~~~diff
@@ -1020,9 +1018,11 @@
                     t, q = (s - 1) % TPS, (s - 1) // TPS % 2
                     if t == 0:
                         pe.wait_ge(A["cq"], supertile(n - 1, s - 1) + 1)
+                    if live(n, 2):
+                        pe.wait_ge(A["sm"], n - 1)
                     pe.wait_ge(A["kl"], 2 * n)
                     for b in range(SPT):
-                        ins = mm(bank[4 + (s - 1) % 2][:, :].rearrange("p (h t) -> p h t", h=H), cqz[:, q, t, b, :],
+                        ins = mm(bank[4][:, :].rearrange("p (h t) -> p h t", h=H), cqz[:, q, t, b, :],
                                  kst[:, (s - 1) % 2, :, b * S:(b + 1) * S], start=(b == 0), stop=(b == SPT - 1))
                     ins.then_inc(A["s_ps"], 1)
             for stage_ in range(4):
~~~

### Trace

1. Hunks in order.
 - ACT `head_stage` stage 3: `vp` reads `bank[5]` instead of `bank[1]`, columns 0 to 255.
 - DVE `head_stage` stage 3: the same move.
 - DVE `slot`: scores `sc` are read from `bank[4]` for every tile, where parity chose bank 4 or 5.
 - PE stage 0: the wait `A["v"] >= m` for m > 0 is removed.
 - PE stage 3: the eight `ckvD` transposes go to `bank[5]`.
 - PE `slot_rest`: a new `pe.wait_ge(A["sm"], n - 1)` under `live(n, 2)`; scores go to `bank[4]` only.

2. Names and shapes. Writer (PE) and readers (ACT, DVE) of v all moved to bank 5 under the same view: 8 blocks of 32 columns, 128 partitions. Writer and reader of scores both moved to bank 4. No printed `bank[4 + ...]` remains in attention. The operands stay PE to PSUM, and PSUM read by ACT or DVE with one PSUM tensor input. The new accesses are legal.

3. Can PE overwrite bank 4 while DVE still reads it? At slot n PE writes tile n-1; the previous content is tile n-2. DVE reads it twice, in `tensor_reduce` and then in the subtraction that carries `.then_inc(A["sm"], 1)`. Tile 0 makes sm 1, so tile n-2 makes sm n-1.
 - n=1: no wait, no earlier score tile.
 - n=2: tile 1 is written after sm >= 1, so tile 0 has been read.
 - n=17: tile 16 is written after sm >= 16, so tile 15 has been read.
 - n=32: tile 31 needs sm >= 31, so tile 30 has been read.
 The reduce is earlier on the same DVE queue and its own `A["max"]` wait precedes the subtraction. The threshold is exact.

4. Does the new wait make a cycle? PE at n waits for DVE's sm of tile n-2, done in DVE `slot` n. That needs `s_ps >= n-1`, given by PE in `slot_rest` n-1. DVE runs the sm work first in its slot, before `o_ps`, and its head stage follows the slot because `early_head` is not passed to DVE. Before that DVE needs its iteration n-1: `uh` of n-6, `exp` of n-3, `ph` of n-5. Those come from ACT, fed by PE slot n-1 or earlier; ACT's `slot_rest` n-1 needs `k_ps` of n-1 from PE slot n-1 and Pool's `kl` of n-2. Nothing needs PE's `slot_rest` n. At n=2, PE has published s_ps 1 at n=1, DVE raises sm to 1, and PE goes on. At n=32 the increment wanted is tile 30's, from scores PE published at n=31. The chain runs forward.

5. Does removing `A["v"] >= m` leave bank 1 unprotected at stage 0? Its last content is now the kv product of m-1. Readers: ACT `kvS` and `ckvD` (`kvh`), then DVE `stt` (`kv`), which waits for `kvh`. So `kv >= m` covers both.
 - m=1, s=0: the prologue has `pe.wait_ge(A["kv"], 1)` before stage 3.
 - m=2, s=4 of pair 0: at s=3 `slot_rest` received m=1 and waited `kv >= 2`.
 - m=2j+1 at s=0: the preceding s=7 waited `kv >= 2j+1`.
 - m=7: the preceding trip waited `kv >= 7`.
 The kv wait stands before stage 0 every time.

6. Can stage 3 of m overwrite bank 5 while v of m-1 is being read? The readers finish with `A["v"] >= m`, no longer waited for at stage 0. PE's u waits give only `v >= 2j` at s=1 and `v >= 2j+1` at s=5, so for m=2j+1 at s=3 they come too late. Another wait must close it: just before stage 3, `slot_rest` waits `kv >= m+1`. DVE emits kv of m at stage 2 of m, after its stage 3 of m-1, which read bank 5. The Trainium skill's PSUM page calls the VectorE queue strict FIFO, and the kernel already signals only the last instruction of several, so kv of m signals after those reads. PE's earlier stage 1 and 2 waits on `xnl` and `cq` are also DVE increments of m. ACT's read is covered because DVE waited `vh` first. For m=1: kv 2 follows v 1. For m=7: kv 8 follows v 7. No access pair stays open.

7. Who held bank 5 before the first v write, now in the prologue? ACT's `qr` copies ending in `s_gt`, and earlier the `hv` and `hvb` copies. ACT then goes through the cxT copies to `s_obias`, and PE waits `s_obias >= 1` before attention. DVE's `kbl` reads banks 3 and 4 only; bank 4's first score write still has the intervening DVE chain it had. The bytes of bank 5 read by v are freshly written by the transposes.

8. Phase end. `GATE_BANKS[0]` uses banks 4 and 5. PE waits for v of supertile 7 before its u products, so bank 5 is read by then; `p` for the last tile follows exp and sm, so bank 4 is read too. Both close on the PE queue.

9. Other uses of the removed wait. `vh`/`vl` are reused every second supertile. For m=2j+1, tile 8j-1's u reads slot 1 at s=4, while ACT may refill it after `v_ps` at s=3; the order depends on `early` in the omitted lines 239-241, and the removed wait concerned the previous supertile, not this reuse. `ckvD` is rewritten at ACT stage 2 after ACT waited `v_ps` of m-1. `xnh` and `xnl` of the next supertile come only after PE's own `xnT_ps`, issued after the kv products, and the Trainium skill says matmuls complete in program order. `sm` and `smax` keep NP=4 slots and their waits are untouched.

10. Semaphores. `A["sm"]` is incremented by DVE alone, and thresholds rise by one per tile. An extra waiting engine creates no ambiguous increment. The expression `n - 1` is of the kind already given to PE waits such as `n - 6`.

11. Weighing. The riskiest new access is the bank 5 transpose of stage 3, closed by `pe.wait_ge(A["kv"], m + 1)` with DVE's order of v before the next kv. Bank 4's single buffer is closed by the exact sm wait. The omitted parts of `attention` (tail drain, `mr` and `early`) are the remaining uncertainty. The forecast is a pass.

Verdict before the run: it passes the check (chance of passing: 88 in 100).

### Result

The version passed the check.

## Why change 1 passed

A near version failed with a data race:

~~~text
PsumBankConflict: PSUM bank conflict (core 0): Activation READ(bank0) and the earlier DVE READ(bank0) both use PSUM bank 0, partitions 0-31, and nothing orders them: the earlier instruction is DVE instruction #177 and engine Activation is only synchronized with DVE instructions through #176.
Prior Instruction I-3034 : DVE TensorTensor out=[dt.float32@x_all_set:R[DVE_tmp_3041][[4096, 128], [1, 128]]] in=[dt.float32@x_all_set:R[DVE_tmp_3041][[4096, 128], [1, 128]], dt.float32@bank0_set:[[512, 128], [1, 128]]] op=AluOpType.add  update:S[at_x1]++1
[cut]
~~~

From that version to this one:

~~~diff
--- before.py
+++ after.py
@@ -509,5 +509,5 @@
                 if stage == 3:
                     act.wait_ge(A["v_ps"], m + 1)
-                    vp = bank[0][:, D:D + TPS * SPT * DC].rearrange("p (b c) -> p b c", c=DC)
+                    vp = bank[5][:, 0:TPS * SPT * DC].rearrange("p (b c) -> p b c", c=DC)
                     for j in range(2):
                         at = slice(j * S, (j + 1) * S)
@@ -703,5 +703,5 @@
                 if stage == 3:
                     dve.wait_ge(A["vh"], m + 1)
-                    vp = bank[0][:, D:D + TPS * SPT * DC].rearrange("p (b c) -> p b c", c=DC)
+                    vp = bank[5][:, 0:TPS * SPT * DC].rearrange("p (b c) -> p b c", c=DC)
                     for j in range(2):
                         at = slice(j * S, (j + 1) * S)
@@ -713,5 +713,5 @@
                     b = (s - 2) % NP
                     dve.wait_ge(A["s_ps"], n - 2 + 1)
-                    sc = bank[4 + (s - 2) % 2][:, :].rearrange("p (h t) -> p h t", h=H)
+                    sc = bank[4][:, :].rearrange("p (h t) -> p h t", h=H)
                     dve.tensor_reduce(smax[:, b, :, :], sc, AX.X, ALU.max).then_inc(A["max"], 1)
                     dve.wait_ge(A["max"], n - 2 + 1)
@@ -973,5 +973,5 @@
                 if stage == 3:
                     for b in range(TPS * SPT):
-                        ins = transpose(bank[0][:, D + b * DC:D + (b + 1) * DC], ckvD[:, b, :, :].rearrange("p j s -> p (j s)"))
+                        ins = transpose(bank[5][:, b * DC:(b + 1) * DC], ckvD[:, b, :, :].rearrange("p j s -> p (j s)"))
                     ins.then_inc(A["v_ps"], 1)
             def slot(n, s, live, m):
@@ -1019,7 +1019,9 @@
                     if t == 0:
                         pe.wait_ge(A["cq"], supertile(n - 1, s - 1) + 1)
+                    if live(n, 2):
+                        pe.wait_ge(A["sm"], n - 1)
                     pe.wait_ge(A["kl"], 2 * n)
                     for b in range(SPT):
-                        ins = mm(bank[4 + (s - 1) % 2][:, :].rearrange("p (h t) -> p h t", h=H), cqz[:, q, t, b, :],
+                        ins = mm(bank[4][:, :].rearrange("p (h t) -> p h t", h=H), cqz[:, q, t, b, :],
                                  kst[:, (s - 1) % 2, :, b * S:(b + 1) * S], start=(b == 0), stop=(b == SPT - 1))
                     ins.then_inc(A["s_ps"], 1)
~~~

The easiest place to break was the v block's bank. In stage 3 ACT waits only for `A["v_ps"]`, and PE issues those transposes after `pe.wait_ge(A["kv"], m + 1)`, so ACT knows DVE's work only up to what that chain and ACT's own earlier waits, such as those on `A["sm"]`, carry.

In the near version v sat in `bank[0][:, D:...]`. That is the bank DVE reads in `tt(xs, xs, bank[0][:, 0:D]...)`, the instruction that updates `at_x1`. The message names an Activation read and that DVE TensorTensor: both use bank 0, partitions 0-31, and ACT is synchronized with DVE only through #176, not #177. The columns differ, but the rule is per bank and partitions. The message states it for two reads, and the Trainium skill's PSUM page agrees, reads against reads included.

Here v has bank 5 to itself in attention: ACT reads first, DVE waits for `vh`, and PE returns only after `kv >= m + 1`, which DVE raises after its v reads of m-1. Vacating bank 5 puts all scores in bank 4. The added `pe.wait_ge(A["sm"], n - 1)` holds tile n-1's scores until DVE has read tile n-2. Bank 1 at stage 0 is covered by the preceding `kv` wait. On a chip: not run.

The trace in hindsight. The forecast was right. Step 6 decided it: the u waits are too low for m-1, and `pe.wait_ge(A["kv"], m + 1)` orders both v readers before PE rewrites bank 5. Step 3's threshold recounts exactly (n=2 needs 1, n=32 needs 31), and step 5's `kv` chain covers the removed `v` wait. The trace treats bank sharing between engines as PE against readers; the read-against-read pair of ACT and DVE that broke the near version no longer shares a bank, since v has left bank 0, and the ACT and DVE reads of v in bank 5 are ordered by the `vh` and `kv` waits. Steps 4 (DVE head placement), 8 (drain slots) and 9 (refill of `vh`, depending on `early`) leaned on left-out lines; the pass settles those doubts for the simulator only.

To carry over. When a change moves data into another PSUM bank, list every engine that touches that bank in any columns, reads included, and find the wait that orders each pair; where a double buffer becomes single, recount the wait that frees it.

----------------

For the listing above, give the number of lines in which the string "been" occurs, and nothing else.

3